2D wave front set: simple planar shapes (in progress)

Let \(h>0\) be the semiclassical parameter.
The FBI (Fourier-Bros-Iagolnitzer) transform of an \(n\)-dimensional tempered distribution \(u \in \mathscr{S}^\prime(\mathbb{R}^n)\) is defined by
\[
T_hu(x;\xi)
:=
2^{-n/2}
(\pi h)^{-3n/4}
\int_{\mathbb{R}^n}
e^{-i(x-y)\cdot\xi/h-\lvert{x-y}\rvert^2/2h}
u(y)
dy,
\]
where \((x,\xi) \in T^\ast\mathbb{R}^n\simeq\mathbb{R}^n\times\mathbb{R}^n\).
It is well-known that if \(u\) is independent of \(h>0\),
then the wave front set of \(u\) is characterized by its FBI transform.
In fact it follows that \((x_0,\xi_0) \in T^\ast\mathbb{R}^n\setminus0\)

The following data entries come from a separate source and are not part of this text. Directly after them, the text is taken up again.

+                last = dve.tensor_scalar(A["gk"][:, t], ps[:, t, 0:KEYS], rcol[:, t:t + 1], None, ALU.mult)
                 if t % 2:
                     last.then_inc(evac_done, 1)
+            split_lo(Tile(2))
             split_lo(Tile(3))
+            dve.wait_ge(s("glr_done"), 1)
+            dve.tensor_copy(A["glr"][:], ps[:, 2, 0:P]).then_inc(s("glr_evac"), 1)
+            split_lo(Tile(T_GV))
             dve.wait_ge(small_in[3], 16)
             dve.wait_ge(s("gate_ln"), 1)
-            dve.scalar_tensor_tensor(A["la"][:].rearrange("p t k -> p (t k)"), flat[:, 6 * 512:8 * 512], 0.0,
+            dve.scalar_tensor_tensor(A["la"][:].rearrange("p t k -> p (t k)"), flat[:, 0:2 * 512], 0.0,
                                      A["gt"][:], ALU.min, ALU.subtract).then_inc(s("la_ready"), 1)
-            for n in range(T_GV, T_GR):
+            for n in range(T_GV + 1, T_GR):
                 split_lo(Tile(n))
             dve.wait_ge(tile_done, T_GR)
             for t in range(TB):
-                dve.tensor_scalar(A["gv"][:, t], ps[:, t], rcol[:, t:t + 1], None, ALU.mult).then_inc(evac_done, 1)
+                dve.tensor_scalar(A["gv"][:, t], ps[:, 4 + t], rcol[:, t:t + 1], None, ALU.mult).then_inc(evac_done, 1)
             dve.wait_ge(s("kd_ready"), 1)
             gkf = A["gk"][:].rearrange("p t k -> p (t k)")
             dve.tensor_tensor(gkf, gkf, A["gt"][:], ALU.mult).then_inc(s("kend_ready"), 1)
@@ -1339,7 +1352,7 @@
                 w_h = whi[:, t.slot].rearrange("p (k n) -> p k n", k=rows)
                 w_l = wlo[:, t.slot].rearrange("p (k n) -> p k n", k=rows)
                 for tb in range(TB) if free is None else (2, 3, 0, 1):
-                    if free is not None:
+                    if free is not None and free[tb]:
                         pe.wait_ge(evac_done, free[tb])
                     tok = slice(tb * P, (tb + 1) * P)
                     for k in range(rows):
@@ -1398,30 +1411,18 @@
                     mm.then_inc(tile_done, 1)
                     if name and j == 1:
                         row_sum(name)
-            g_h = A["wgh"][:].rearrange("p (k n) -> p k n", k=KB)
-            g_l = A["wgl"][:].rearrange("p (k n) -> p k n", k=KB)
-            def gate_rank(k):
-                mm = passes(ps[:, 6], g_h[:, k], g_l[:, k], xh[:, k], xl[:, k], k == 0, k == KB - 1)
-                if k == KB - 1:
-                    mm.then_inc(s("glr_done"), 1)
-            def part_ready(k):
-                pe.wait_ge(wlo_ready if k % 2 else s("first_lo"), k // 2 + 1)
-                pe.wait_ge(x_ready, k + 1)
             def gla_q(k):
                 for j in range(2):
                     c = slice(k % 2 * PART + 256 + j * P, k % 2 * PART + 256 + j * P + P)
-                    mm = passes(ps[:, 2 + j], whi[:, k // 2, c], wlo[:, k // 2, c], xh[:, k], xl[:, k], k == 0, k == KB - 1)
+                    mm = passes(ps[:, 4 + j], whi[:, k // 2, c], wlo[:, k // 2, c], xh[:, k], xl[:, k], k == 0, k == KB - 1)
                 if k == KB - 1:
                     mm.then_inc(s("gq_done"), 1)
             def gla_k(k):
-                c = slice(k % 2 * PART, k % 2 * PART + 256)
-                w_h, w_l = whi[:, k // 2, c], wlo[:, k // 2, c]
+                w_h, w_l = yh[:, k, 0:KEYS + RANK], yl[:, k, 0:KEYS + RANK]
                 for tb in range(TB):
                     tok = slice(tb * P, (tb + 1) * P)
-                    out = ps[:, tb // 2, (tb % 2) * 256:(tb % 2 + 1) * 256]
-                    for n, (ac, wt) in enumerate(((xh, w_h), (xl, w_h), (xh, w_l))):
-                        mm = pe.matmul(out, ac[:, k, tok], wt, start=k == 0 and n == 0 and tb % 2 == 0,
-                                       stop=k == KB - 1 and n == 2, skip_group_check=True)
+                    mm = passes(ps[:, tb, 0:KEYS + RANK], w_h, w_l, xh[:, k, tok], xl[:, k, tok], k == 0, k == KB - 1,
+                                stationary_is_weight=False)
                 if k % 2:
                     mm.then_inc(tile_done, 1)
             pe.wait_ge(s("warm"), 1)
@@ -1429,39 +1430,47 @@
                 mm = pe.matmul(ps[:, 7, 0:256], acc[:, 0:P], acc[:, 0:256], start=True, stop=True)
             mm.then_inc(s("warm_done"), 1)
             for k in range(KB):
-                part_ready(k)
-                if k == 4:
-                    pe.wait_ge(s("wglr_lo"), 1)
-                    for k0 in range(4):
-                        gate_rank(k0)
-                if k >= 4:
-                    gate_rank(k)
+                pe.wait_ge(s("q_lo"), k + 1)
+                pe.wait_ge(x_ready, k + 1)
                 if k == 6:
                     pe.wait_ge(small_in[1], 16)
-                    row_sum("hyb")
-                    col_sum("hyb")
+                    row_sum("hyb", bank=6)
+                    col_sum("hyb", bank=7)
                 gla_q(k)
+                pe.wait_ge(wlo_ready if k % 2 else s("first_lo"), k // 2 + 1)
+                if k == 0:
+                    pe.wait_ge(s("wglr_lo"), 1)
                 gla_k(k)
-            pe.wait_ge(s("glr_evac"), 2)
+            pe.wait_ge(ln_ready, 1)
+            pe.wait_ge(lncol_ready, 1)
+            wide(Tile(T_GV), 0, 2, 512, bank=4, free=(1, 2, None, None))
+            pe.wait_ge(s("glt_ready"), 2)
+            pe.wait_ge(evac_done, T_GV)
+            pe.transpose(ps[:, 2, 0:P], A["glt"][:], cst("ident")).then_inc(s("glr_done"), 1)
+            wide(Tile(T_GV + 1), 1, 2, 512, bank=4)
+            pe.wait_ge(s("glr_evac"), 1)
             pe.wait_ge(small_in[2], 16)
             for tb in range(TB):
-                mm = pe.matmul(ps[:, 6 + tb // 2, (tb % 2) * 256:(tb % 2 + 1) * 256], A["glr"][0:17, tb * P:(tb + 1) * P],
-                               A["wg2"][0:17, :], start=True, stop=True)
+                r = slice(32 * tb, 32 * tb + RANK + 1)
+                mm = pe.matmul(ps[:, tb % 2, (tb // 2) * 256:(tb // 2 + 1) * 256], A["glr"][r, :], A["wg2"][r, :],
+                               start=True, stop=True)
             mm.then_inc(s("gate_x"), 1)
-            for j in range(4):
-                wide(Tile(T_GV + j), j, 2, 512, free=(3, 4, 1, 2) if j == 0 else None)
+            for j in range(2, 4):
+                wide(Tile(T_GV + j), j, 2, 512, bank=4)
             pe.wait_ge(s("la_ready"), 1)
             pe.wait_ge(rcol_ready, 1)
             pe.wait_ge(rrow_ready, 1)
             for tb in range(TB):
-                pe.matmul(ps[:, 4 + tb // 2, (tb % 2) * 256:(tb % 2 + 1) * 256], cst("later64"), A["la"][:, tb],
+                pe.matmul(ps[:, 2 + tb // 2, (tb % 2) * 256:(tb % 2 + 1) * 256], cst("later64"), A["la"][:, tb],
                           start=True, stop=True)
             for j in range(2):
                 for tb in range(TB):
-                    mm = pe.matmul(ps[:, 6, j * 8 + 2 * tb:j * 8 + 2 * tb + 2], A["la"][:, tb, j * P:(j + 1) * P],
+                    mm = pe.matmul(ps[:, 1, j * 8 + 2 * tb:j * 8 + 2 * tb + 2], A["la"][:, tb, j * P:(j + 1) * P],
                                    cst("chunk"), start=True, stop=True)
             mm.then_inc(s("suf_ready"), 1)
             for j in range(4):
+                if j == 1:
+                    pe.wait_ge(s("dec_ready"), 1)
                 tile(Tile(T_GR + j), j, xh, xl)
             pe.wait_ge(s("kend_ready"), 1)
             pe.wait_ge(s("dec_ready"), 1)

does not belong to \(\operatorname{WF}(u)\) if and only if
\[
T_hu(x;\xi)=\mathcal{O}(h^\infty)
\quad
(h \downarrow0)
\]
uniformly near \((x_0,\xi_0)\). Note that a wave front set is conic in \(\xi\) and independent of the size of \(\xi\). We are trying to detect the wave front sets of 2D distributions using MATLAB and the FBI transform. For \(u(x,y) \in \mathscr{S}^\prime(\mathbb{R}^2)\) we compute
\[
T_hu(x,y;\lambda\cos\theta,\lambda\sin\theta)
=
2^{-1}(\pi h)^{-3/2}
\iint_{\mathbb{R}^2}
e^{i\lambda(p\cos\theta+q\sin\theta)/h-(p^2+q^2)/2h}
u(x+p,y+q)
dpdq
\]
where \(\lambda\) is the size of the frequency.